(Grace is 12 years old. She speaks with clarity about a temptation faced by many young teens. In fact, maybe we should all examine ourselves to be sure we approach relationships with humility. Edited by Cindy Colley)
Have you ever met someone who thinks she is just very cool; perhaps a “popular girl”? Did you feel like you were less important and left out? If you have, then maybe you didn’t have feelings of love towards this person. You may have even reacted by putting her down with your words or actions, or even spread an ugly rumor about her so that she wouldn’t be liked by as many people. Maybe you thought this would make you feel more important. Maybe if that person wasn’t so cool and popular, you would have a better chance at being cool and popular. Maybe you were jealous of this person, and put her down to “lift yourself up” or feel better about yourself. Unfortunately many around have us fallen into this bad habit. Do not be tricked into thinking that this is okay, because it is not. Ecclesiastes 12:14 says, “For God will bring every deed into judgment, including every hidden thing, whether it is good or evil.” This means that if you make bad decisions with your words and actions towards your neighbors, God will judge you by all of your actions, good or bad. Further, you and I should always think of the golden rule! When you think about treating someone badly, you should think again.
Strong Christians don’t put others down; they lift them up. Paul said in 1 Thessalonians five, verse eleven, “Therefore encourage one another and build one another up….” When you encourage others you feel much better about yourself than when you are putting others down. Insecure people have to make excuses and put others down to feel confident; but confidence isn’t walking into a room with your nose in the air and thinking you are better than everyone else. It’s walking into a room and not having to compare yourself to anyone in the first place. It makes God happy when you help other people, and it makes the devil happy when you discourage people. So instead of putting people down for being cool or popular, maybe you should figure out what is wrong in your own life that makes you need to put them down. Exactly what is it about yourself that makes you insecure? Be an encourager! It is far more effective to be a person who encourages others than it is to spend your time criticizing, ridiculing, and finding flaws. Not only will you feel better about yourself for being a force for good, but you’ll be making a positive difference in people’s lives. Refuse to put people down. Refuse to do to others what you wouldn’t like done to you. Help people live their lives in a positive way by encouraging more of what you’d like to see in the world. Lift people up and raise their spirits. Make friends; not enemies. Be kind. Be encouraging. Be honest. Inspire others to live with integrity, and lead by example.

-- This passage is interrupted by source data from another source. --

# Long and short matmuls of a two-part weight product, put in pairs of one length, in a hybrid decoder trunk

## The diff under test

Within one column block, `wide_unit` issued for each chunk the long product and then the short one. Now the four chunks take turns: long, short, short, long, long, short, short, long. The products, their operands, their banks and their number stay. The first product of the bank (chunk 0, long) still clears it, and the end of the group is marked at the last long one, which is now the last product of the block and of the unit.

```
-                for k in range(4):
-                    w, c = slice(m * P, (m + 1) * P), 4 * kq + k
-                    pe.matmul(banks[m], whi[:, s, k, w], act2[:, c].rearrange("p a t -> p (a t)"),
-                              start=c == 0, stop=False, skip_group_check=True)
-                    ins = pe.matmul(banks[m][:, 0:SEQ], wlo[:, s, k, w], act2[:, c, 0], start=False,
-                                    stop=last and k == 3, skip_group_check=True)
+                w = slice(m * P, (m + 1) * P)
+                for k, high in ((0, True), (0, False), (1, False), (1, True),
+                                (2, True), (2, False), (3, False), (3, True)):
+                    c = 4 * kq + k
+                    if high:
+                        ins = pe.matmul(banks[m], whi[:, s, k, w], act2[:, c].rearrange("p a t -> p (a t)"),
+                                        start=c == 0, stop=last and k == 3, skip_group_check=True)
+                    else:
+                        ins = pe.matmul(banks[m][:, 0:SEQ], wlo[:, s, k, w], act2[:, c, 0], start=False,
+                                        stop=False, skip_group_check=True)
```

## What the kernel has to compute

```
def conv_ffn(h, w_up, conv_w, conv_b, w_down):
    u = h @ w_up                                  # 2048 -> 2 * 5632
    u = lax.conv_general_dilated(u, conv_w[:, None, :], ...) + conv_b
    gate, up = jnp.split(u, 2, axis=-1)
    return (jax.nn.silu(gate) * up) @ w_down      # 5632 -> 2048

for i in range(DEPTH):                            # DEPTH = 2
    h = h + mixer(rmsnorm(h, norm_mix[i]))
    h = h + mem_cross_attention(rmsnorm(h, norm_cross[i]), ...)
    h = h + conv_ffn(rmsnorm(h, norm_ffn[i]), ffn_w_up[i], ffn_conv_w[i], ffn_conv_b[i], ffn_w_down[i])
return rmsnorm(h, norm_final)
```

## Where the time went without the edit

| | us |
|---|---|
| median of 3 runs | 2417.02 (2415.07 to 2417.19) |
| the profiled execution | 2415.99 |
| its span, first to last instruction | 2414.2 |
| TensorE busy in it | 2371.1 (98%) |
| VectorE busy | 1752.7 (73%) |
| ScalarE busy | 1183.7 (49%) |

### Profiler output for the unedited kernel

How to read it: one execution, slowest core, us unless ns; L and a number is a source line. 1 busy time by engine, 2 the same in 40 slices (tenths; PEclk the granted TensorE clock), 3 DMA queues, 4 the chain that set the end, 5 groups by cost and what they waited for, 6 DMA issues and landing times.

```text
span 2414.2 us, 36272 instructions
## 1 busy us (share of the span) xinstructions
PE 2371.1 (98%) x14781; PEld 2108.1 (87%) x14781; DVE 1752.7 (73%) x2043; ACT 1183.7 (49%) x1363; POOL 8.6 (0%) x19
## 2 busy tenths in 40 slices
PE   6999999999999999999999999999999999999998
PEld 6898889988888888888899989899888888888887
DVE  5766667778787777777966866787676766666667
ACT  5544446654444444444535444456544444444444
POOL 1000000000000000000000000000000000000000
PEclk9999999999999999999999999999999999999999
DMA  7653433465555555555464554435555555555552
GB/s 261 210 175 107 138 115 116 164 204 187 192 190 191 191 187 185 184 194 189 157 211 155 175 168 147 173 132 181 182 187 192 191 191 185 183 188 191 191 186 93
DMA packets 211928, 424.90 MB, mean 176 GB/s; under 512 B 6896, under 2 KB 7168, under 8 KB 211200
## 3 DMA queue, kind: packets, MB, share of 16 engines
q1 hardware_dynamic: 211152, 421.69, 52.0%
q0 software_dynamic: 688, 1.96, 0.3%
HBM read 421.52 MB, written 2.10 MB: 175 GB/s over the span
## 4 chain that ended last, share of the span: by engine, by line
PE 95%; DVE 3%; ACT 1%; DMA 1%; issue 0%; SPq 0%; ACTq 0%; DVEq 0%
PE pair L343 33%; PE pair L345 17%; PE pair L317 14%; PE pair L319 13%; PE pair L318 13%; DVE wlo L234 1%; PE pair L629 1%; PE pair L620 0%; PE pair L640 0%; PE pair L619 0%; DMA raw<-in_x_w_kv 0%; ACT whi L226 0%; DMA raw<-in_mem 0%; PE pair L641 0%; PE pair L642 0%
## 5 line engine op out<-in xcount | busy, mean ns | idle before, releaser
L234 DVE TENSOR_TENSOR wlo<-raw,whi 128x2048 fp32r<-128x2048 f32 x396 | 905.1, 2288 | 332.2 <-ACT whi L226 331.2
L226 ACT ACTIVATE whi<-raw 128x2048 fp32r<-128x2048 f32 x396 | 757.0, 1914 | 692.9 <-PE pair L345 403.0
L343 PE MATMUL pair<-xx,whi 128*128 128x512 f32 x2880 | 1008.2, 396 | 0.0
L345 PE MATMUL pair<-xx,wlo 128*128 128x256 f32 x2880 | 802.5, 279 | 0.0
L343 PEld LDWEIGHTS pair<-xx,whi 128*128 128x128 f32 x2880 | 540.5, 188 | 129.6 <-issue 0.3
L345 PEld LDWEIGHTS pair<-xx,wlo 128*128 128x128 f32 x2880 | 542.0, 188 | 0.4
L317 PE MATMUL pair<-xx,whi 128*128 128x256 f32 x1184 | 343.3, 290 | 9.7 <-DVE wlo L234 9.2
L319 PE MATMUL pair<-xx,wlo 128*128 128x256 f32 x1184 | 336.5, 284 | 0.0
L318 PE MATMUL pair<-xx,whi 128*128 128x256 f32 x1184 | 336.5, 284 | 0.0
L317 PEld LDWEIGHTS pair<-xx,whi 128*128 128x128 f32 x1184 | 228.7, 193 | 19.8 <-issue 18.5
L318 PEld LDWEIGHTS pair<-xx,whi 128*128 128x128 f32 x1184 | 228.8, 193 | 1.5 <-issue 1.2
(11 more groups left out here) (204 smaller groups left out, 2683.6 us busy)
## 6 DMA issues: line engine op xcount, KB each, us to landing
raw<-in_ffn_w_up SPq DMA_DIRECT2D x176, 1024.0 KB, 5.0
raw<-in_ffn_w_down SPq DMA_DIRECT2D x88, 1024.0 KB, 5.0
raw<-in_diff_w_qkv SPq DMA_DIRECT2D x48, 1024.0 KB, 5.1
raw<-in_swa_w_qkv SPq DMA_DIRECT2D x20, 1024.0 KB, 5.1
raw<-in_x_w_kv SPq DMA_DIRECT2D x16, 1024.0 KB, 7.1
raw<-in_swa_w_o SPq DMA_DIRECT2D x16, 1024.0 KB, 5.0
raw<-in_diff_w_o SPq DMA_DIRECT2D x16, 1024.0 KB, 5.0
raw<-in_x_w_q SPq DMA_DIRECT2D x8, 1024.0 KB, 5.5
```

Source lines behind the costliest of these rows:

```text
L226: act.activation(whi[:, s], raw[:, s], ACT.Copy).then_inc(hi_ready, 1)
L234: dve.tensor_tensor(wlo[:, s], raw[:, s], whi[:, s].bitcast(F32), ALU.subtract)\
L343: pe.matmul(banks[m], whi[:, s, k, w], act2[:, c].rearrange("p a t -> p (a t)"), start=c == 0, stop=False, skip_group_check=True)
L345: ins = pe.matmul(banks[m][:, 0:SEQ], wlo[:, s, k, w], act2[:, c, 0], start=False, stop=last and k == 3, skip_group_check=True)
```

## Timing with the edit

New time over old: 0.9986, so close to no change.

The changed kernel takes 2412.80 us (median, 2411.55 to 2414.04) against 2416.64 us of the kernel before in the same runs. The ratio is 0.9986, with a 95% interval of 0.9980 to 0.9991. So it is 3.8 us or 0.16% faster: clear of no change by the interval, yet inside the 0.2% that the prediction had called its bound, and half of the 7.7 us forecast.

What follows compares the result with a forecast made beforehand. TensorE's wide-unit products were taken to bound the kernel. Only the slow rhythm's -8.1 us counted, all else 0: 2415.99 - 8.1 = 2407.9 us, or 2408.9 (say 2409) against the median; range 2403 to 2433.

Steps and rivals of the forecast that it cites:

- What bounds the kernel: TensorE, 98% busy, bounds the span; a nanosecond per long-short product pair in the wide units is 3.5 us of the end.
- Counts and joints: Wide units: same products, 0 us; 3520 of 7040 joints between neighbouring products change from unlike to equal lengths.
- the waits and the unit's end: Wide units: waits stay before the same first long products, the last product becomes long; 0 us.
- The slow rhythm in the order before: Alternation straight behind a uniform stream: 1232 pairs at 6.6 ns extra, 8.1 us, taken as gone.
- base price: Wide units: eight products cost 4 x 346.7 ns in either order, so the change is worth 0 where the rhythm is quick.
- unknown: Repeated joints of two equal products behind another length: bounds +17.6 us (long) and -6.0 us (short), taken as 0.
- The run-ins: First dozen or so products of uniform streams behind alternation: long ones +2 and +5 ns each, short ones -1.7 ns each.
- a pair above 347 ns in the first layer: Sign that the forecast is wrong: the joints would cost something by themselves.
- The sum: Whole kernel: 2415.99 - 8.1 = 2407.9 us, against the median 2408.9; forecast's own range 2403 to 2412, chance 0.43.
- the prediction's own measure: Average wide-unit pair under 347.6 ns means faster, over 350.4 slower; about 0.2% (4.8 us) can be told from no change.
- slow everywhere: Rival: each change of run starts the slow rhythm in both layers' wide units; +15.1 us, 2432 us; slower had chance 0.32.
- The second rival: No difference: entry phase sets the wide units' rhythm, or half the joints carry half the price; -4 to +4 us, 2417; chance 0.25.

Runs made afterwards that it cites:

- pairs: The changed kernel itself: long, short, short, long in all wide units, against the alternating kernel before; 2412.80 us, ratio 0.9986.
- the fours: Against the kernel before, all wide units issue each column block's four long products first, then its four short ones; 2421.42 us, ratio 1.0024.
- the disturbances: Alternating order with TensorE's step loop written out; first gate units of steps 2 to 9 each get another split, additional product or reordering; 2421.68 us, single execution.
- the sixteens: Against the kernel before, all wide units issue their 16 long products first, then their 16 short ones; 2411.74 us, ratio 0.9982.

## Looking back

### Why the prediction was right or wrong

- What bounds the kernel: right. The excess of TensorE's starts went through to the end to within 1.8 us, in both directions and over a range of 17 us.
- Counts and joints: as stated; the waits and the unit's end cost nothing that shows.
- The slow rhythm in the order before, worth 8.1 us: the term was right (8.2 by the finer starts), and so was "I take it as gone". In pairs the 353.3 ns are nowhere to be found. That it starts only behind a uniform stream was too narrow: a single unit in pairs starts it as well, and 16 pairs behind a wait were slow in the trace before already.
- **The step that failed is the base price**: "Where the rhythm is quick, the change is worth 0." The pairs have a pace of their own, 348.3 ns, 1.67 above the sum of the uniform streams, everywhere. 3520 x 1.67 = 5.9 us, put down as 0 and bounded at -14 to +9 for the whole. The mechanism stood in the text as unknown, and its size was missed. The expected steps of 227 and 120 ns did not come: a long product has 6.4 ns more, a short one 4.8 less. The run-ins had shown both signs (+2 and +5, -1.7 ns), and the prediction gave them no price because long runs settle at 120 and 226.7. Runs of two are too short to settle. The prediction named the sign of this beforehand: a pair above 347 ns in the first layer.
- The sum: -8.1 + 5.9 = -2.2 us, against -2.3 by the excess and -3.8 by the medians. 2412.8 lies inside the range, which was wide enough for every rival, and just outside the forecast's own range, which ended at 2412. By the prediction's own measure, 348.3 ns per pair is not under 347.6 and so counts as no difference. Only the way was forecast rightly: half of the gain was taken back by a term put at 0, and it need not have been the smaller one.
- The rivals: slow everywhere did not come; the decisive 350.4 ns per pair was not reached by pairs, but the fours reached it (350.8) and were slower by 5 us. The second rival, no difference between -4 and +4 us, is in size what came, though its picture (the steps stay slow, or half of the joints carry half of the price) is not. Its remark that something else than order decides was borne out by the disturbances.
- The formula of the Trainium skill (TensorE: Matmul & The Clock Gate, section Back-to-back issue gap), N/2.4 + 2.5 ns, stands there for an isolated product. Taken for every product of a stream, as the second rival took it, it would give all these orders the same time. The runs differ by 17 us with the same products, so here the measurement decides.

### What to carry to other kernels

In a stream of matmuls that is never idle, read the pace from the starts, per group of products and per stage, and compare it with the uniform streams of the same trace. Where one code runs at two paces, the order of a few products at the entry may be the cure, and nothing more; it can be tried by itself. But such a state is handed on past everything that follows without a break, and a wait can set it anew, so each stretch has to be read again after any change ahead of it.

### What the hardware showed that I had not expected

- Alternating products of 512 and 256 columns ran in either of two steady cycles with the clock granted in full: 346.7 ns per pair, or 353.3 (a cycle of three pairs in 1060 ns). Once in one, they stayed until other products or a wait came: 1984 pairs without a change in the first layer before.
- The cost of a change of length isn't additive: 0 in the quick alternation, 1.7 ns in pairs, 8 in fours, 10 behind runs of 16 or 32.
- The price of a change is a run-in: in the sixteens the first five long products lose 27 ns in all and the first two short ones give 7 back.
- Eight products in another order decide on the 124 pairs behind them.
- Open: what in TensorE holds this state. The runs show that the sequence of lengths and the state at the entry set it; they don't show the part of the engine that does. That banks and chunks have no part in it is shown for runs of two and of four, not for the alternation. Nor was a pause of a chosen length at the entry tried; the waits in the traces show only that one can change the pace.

You can be confident without wanting to be better or thinking you are better than everyone else! Putting others down shines a very bright and unflattering light on your character, or lack of such. Philippians two, verse three, says “Do nothing out of selfish ambition or vain conceit. Rather, in humility value others above yourselves.”
If you have an humble character, then most likely you won’t have the temptation to put others down. C.S. Lewis once wisely said “Humility is not thinking less of yourself, it is thinking of yourself less.” Colossians 3:12 tells us to clothe ourselves with humility. We need to realize that we can still be happy and confident even if we don’t try to get a “one-up.”
We are always responsible for our actions, no matter how we feel. The next time you find yourself in a situation where you want to discourage someone, think of what God has told you to do with your words and actions, and remember that you need to encourage others and think of yourself less.